Prone positioning, or lying face down, does not significantly reduce the risk of intubation in hospitalized patients experiencing acute hypoxemic respiratory failure from COVID-19, according to Hamilton-based researchers.
However, their research study called the COVI-PRONE trial, found patients receiving high-flow oxygen may benefit from prone positioning while awake. The international, multi-centre randomized clinical trial also found that prone positioning had no significant effect on death and the length of stay in the intensive care unit or hospital.
Prone positioning (or patient proning) is a procedure that involves patients lying face down for a prescribed time. It has been used since the 1970s in patients undergoing mechanical ventilation for acute respiratory distress syndrome. Awake prone positioning refers to this procedure being performed on conscious patients who are not mechanically ventilated.
Outside of Canada, prone positioning is widely used and has been commonly used throughout the pandemic, despite lacking evidence to support its safety or efficacy.
At the beginning of the COVID-19 pandemic, prone positioning was believed to be a potentially useful intervention – one that warranted further investigation. While some studies suggested awake prone positioning was safe, there was insufficient evidence to recommend using this strategy in clinical guidelines.
“We designed COVI-PRONE to provide robust evidence, since our previous knowledge was based on low-quality evidence from observational studies,” said principal investigator Waleed Alhazzani, a professor of medicine at McMaster University and critical care physician at St. Joseph’s Healthcare Hamilton.
The COVI-PRONE trial included 21 hospitals in Canada, Saudi Arabia, Kuwait, and the United States. Researchers aimed to use prone positioning in hypoxemic COVID-19 patients for 8 to 10 hours per day, with 2 to 3 breaks, as needed. Participants in the control group were not proned and were asked not to position themselves in the prone position.

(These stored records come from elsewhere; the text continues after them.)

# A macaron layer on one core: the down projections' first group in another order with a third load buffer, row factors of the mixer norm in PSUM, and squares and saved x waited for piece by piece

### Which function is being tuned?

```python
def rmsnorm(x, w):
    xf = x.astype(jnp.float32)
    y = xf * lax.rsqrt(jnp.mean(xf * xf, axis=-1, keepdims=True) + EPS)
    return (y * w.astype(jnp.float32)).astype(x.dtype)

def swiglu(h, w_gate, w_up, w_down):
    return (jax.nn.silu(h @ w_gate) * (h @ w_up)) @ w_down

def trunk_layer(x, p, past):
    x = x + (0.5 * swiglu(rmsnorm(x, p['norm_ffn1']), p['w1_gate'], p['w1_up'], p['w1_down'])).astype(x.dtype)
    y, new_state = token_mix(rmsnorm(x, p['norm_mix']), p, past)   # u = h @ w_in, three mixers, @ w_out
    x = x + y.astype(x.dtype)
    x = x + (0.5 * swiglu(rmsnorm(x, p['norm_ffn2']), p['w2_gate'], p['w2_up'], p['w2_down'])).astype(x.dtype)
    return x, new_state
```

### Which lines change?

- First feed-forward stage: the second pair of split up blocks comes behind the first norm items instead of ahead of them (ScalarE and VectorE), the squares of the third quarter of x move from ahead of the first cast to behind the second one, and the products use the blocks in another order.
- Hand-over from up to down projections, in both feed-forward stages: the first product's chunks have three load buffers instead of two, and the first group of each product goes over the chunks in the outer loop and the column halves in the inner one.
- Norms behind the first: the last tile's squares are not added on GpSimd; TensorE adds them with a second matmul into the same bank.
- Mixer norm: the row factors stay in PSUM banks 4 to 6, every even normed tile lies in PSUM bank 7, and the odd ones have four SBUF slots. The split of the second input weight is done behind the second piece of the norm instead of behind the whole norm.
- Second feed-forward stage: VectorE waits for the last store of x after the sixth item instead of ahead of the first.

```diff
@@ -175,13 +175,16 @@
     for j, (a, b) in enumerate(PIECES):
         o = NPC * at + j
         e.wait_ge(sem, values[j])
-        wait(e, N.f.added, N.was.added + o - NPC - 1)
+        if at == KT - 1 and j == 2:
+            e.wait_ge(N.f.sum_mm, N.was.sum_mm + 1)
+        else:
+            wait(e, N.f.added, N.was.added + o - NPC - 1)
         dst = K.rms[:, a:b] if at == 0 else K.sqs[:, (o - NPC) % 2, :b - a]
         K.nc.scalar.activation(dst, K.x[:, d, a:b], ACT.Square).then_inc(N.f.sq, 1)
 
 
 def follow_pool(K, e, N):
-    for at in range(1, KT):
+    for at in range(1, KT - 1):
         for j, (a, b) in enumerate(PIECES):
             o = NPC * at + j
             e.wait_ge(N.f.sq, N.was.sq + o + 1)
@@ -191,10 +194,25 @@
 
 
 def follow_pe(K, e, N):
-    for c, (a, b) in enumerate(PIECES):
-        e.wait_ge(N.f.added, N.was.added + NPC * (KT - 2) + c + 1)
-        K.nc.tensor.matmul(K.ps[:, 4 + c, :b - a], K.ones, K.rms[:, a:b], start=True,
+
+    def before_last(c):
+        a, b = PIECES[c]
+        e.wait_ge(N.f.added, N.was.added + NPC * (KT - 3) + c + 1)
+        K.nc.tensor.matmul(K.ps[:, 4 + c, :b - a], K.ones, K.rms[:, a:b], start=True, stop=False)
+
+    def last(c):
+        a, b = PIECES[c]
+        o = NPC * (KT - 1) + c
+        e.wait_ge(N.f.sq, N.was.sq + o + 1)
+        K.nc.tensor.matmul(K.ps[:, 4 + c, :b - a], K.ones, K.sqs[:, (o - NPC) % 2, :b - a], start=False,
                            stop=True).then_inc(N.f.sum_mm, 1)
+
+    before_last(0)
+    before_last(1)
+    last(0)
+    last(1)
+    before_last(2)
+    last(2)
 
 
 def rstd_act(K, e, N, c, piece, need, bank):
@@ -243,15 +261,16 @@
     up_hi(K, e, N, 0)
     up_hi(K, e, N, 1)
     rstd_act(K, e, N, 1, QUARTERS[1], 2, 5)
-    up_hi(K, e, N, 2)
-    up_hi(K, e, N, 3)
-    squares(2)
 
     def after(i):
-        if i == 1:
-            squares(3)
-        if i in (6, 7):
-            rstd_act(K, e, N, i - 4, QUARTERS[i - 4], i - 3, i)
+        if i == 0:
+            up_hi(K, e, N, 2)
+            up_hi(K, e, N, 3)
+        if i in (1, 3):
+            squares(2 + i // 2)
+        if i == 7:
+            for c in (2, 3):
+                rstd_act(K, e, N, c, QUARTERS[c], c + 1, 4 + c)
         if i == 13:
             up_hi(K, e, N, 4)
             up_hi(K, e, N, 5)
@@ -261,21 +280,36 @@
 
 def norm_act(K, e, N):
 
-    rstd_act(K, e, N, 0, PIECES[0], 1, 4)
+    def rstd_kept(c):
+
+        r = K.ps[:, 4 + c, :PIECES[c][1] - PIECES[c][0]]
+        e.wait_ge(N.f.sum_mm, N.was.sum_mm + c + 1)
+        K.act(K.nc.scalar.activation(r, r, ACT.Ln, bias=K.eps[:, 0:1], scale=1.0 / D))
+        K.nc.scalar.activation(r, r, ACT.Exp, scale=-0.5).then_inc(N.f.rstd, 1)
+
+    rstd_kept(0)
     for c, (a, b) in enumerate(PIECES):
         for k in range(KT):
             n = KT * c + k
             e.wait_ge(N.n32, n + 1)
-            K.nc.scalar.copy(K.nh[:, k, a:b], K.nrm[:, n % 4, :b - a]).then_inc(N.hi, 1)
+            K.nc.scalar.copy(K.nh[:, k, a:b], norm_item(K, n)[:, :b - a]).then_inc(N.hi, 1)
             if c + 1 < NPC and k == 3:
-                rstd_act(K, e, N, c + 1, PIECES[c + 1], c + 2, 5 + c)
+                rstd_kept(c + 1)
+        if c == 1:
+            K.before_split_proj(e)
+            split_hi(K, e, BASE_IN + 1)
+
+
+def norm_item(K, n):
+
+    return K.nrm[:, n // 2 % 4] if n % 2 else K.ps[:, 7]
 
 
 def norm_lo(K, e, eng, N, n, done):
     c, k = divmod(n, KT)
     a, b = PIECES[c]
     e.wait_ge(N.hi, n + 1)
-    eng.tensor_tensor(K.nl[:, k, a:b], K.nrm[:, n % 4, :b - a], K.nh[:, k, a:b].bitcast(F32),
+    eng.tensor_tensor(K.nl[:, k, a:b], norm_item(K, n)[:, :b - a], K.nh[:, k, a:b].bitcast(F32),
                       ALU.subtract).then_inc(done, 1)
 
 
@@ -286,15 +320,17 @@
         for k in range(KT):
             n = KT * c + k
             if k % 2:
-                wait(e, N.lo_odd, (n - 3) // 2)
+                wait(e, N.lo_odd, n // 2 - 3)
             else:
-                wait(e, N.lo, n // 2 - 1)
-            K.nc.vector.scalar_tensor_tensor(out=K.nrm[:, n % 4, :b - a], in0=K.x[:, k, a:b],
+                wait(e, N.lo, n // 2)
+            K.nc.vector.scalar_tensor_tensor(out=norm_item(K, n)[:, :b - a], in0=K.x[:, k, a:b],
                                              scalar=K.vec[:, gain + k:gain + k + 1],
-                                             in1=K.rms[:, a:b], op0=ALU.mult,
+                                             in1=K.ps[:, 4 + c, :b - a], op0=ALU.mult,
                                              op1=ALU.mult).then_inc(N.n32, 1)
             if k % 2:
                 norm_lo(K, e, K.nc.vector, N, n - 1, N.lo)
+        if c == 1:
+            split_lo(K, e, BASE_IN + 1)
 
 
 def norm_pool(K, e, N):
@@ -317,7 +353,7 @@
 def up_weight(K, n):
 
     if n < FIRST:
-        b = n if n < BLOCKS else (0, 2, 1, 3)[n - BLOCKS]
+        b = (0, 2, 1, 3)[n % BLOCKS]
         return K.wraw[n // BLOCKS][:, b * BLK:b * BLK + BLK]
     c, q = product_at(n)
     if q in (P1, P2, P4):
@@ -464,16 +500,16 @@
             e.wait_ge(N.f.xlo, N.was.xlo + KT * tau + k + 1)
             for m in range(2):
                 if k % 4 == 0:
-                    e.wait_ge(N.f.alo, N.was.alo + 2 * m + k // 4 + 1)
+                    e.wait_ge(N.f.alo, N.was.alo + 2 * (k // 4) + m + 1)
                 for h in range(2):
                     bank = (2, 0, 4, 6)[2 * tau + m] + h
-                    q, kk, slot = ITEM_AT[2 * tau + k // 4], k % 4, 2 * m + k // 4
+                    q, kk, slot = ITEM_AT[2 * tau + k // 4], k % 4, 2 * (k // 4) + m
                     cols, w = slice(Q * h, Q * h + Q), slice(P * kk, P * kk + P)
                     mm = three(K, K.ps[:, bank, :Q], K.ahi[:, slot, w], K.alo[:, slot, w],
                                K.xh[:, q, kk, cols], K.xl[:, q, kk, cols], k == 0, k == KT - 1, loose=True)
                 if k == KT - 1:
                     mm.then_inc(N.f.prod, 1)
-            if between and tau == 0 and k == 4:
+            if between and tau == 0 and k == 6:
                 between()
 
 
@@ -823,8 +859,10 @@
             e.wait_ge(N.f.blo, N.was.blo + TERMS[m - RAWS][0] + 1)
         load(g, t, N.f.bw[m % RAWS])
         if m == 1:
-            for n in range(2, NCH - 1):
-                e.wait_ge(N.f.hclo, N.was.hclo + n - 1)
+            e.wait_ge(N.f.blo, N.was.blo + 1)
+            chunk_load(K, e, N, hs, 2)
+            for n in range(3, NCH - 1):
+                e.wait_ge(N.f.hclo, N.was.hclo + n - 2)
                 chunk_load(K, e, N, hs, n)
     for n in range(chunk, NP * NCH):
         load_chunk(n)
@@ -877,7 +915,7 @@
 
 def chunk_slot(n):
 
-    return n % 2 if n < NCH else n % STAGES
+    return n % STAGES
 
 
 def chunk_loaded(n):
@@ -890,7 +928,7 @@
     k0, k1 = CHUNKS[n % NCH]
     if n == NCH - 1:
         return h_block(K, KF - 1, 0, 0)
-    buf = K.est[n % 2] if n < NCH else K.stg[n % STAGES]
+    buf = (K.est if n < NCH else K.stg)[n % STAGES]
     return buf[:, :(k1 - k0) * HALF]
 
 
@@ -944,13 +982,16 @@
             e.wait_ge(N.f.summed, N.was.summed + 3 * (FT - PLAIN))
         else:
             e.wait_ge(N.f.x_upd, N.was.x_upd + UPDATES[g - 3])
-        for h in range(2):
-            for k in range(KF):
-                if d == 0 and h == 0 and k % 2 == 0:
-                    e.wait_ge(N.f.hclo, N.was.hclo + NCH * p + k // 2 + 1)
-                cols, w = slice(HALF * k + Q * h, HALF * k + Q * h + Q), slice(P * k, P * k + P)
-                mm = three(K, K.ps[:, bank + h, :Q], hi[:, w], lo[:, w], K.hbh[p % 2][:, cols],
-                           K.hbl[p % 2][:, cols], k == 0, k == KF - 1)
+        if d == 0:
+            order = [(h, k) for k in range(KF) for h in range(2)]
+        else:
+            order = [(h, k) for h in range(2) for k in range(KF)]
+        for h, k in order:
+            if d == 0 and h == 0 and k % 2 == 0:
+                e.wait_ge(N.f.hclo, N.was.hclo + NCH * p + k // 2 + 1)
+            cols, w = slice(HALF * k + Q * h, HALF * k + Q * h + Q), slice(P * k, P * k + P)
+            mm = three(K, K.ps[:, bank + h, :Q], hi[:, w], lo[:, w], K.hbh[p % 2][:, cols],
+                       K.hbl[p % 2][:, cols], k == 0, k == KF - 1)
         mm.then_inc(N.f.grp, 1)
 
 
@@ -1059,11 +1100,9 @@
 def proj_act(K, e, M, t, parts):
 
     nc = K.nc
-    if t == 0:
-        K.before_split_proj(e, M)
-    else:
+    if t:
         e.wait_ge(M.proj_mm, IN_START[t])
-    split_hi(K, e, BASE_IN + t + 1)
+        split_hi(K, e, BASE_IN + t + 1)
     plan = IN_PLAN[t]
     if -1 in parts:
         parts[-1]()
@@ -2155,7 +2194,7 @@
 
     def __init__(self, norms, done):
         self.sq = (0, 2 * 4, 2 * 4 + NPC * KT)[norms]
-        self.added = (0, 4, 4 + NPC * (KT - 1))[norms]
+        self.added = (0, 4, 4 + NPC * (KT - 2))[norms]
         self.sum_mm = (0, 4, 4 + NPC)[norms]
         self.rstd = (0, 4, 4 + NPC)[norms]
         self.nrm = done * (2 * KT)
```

“The results of the COVI-PRONE trial enhanced our understanding about the efficacy and safety of awake prone positioning in COVID-19 patients,” added Alhazzani.
Findings from the COVI-PRONE trial were published on May 15 in JAMA. The same day, Alhazzani presented the findings at the America Thoracic Society International Conference in San Francisco.
The Guidelines in Intensive Care, Development, and Evaluation (GUIDE) Group at St. Joseph’s Healthcare Hamilton, which makes evidence-based clinical practice guidelines, has begun to re-evaluate prone positioning guidelines.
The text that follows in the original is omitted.